Up front, I have to say, that I have not yet run ocfs2 myself.

(In reply to comment #0)
> I have configured ocfs2 on a 2-node sles10-sp2-cluster.
> The recover-lock-file is on the ocfs2-mounted /data-prod. It's
> /data-prod/ctdb/reclock.lock, which is accessible from both nodes.
> Startin ctdbd on the first node "leenderts" goes fine.
> But when starting it on the second node "nodtvedt", I get this error in
> log.ctdb on "leenderts":
> 
> 2009/10/02 23:04:13.073230 [27137]: Taking out recovery lock from recovery
> daemon
> 2009/10/02 23:04:13.073278 [27137]: Take the recovery lock
> 2009/10/02 23:04:13.073319 [27137]: Recovery lock taken successfully
> 2009/10/02 23:04:13.073360 [27137]: Recovery lock taken successfully by
> recovery daemon
> 2009/10/02 23:04:13.181695 [27137]: ctdb_control error: 'managed to lock
> reclock file from inside daemon'
> 2009/10/02 23:04:13.181728 [27137]: ctdb_control error: 'managed to lock
> reclock file from inside daemon'
> 2009/10/02 23:04:13.181741 [27137]: Async operation failed with ret=-1 res=-1
> opcode=16
> 2009/10/02 23:04:13.181752 [27137]: Async wait failed - fail_count=1
> 2009/10/02 23:04:13.181801 [27137]: server/ctdb_recoverd.c:282 Unable to set
> recovery mode.
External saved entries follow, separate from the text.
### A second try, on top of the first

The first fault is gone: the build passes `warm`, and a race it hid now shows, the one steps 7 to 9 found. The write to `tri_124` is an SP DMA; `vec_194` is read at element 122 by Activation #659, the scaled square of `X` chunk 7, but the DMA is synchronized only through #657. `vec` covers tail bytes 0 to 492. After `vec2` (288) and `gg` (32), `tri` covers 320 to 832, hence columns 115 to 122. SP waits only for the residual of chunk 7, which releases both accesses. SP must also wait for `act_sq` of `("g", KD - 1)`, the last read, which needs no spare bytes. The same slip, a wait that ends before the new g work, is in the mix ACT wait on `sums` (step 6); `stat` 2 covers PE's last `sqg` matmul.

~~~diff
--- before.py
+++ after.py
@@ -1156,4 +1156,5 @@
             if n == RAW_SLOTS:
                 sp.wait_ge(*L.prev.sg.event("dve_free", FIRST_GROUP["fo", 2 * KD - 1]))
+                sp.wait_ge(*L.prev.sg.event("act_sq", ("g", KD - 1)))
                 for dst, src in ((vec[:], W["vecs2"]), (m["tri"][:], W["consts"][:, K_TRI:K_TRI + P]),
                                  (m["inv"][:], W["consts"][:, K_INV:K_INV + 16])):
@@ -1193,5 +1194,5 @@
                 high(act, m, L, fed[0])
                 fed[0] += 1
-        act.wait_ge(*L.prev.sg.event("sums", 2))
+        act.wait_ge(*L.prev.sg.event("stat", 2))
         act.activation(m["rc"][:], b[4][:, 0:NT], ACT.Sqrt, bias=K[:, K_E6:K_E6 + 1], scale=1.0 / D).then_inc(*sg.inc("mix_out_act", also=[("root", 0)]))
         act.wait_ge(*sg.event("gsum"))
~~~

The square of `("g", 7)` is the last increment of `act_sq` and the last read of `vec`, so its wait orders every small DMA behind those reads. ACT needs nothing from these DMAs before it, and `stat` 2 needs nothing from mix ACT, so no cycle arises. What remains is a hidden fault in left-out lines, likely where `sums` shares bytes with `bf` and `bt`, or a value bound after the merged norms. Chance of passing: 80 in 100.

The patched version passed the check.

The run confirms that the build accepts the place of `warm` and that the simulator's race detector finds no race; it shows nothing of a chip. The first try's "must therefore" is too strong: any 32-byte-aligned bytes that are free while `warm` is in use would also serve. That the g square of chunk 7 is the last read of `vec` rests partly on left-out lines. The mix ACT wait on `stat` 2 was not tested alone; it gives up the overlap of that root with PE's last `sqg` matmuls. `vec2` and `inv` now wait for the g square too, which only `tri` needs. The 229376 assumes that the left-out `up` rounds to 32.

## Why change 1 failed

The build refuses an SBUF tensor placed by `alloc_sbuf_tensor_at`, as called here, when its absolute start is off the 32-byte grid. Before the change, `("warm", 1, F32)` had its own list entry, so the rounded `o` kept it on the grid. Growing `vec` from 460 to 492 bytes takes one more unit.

Recovery failed.
> 2009/10/02 23:04:13.181813 [27137]: server/ctdb_recoverd.c:1396 Unable to set
> recovery mode to normal on cluster
> 
> 
> They keep repeeting about once a second or so.
> 
> On the other node, nodtvedt, I get: 
> 
> 2009/10/02 22:45:15.650092 [20267]: ERROR: recovery lock file
> /data-prod/ctdb/reclock.lock not locked when recovering!
> 
> in log.ctdb, repeating about once per second.
> 
> Shouldn't ocfs2-1.4 support having the recovery-lock-file ?
> I have not yet configured samba, as I won't ctdb to work first.

Ok, you have a problem with the posix fcntl byte range lock support on your file system

> I have not yet configured samba, as I won't ctdb to work first.

Right, this is best.
Did you run the ping_pong test?
see: http://wiki.samba.org/index.php/Ping_pong
The ping_pong program is included in the ctdb package in newer versions.
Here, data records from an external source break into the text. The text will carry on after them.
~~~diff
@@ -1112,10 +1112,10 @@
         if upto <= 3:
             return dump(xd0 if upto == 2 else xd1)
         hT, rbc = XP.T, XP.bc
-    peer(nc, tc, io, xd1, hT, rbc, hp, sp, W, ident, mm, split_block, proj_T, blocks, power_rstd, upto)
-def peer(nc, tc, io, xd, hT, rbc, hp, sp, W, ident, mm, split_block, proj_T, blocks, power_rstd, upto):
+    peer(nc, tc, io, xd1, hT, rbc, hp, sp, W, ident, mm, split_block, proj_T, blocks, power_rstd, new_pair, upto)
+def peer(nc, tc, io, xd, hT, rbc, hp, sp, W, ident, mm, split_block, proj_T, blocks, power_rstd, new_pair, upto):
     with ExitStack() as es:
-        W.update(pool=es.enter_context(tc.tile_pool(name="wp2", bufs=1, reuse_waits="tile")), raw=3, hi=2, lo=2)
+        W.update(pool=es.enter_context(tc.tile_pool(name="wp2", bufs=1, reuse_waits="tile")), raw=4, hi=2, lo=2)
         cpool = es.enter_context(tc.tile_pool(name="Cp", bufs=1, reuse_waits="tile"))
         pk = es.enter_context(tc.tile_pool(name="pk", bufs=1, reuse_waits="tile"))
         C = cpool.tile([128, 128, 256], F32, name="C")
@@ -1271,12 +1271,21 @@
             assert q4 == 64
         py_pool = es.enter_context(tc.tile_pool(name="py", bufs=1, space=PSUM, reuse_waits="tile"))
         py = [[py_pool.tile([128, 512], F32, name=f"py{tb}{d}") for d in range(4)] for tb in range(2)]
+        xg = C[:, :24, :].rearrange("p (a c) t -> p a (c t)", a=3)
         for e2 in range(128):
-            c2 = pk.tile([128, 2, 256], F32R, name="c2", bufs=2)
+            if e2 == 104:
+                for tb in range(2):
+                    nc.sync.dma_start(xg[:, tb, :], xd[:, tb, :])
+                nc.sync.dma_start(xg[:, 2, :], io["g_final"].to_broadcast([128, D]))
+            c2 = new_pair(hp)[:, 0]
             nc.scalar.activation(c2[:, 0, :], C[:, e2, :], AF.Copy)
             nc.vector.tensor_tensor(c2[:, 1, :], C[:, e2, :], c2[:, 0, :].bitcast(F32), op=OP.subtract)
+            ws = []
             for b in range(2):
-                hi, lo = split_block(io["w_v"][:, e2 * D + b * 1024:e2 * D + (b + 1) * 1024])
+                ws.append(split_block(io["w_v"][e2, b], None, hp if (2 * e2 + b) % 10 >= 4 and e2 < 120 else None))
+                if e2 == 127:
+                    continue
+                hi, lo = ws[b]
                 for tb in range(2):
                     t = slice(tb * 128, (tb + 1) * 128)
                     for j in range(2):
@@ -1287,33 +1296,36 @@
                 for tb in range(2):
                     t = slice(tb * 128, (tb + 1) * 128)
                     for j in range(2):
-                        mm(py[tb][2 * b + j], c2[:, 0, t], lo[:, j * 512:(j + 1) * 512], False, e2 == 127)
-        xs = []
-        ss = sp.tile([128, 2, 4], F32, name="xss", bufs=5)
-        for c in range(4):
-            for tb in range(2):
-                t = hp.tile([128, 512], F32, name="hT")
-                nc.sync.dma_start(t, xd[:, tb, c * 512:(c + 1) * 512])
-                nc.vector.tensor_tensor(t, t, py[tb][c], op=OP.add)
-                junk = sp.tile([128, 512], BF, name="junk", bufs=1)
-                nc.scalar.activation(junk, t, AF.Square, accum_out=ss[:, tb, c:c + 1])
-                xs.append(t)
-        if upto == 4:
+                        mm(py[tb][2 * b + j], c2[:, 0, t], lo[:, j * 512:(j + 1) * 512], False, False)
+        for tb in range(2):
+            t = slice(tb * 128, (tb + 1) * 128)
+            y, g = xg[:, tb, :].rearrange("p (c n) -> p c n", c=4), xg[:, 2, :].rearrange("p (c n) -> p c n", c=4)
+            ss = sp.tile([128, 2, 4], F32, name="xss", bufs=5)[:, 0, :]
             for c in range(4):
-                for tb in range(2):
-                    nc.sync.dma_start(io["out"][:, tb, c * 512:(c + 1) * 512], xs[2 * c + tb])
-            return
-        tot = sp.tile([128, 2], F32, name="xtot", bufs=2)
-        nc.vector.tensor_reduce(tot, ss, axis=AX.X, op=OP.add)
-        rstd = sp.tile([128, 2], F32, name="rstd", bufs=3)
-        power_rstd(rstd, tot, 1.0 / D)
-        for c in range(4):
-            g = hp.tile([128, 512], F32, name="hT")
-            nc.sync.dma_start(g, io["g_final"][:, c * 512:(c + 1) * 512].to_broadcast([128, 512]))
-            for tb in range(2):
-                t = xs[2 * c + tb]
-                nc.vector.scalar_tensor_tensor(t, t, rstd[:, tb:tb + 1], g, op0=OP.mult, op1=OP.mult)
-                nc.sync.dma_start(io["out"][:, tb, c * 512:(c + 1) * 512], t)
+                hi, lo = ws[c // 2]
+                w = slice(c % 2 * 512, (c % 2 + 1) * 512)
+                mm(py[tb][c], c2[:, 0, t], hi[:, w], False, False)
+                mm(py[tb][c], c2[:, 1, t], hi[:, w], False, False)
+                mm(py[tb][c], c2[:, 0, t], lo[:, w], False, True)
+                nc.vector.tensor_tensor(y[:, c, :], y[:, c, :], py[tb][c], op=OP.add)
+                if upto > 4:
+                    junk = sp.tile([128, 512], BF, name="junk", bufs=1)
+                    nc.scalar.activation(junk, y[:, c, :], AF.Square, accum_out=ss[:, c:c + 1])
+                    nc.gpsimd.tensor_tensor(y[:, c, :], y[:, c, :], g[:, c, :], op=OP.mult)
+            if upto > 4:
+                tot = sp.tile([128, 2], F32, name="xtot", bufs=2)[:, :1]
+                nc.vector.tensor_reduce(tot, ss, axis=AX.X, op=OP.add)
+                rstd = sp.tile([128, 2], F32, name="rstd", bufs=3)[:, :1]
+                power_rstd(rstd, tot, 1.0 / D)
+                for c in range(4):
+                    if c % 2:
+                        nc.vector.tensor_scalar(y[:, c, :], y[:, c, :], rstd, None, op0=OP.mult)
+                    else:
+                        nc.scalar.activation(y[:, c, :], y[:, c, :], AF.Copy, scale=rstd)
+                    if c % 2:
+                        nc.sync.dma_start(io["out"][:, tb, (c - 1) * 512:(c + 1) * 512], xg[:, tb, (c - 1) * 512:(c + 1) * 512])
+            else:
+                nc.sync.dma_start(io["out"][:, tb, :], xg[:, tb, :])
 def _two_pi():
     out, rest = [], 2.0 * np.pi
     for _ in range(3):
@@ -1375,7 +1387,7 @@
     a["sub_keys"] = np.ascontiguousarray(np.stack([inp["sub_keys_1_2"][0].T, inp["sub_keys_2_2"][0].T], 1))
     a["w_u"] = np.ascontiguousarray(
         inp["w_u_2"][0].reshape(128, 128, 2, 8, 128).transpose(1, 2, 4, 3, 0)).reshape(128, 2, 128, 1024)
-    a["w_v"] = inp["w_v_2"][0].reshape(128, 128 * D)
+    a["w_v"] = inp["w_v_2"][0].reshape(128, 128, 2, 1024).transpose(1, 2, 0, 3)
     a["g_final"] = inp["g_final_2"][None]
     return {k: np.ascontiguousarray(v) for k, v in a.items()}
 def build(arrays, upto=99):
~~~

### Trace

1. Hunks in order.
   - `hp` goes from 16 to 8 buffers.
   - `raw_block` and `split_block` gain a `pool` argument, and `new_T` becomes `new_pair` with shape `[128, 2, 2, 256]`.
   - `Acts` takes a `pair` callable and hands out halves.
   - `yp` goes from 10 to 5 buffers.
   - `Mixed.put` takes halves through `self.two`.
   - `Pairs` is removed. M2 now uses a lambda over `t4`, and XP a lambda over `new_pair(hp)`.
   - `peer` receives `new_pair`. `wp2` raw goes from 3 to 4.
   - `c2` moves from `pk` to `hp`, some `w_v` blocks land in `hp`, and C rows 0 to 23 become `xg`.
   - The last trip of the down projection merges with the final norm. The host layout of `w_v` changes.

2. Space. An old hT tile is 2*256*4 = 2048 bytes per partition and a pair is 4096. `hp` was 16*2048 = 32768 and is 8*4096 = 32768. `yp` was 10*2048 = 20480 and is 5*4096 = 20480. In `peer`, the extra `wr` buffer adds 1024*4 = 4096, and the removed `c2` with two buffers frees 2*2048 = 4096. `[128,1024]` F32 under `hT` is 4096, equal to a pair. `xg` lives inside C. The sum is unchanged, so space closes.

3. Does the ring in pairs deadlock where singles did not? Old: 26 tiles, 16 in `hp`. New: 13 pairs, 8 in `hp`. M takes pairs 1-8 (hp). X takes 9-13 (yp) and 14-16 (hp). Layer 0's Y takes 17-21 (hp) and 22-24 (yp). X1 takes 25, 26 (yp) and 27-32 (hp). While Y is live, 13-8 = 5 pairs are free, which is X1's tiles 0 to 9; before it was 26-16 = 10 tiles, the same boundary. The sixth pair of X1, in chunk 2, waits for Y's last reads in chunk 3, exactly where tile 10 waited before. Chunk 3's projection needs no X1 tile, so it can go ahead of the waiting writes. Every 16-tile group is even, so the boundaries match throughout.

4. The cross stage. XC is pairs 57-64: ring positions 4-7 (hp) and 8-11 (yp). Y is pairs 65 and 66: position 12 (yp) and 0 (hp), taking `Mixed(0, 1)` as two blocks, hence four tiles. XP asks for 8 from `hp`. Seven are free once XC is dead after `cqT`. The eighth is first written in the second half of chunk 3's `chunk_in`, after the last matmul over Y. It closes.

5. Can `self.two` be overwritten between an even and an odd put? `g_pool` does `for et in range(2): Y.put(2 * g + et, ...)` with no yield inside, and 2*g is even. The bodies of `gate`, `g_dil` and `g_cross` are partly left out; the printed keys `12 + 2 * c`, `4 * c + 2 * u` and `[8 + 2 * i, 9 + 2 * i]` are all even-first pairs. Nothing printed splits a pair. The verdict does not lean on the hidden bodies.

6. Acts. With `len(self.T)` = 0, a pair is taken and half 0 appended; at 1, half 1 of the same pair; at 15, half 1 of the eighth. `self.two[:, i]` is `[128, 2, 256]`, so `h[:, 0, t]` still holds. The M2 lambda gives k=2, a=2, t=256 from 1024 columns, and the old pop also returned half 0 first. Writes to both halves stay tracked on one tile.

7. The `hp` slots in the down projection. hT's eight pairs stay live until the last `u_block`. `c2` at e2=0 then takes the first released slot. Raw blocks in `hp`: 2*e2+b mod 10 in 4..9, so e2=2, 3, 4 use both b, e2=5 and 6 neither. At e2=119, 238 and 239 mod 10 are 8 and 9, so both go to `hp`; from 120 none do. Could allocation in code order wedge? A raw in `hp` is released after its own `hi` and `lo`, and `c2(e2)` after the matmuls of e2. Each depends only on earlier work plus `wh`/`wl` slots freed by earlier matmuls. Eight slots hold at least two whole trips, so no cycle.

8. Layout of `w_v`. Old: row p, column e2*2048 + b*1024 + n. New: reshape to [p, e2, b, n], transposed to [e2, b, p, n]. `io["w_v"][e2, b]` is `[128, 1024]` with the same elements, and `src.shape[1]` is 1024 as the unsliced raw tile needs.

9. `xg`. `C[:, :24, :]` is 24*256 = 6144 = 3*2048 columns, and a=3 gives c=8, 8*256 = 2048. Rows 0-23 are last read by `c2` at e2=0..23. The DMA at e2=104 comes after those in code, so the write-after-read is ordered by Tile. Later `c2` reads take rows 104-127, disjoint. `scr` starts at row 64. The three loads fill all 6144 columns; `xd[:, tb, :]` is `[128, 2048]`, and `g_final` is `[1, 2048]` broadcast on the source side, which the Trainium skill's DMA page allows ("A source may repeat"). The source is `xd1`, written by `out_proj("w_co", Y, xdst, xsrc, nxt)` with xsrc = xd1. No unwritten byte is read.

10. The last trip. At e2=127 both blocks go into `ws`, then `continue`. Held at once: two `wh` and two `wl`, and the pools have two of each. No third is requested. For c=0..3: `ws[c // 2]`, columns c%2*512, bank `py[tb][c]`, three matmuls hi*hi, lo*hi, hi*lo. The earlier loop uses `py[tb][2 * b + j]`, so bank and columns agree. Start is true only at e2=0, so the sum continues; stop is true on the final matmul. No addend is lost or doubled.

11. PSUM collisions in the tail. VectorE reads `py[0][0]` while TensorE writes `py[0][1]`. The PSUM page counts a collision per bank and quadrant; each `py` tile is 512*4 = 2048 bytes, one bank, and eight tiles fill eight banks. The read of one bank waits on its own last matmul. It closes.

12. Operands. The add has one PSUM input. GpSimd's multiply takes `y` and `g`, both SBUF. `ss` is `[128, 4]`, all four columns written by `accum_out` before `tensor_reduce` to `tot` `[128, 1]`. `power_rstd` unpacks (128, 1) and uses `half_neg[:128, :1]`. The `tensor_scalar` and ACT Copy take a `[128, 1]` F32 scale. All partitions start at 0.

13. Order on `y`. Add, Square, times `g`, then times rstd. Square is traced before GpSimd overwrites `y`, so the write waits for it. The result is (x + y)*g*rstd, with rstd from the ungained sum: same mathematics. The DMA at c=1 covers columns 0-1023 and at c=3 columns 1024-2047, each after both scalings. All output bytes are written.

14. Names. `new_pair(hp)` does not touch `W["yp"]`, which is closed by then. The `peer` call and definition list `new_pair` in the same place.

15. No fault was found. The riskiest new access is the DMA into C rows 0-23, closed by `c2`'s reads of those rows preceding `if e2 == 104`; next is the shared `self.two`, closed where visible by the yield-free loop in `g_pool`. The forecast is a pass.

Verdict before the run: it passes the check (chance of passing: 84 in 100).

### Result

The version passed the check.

What is your kernel version?

I think the kernel version is critical for telling whether sufficient support for posix locks on ocfs2 is available on your system.

Jim: Can you give details on that?

Cheers - Michael
Comment 3 Jim McDonough 2009-11-24 07:37:42 UTC
The sles10-sp2 level of ocfs2 does not support cluster-aware posix locking.  This was added later in the 1.4 series.  On sles, it's not available until sles11...with HAE.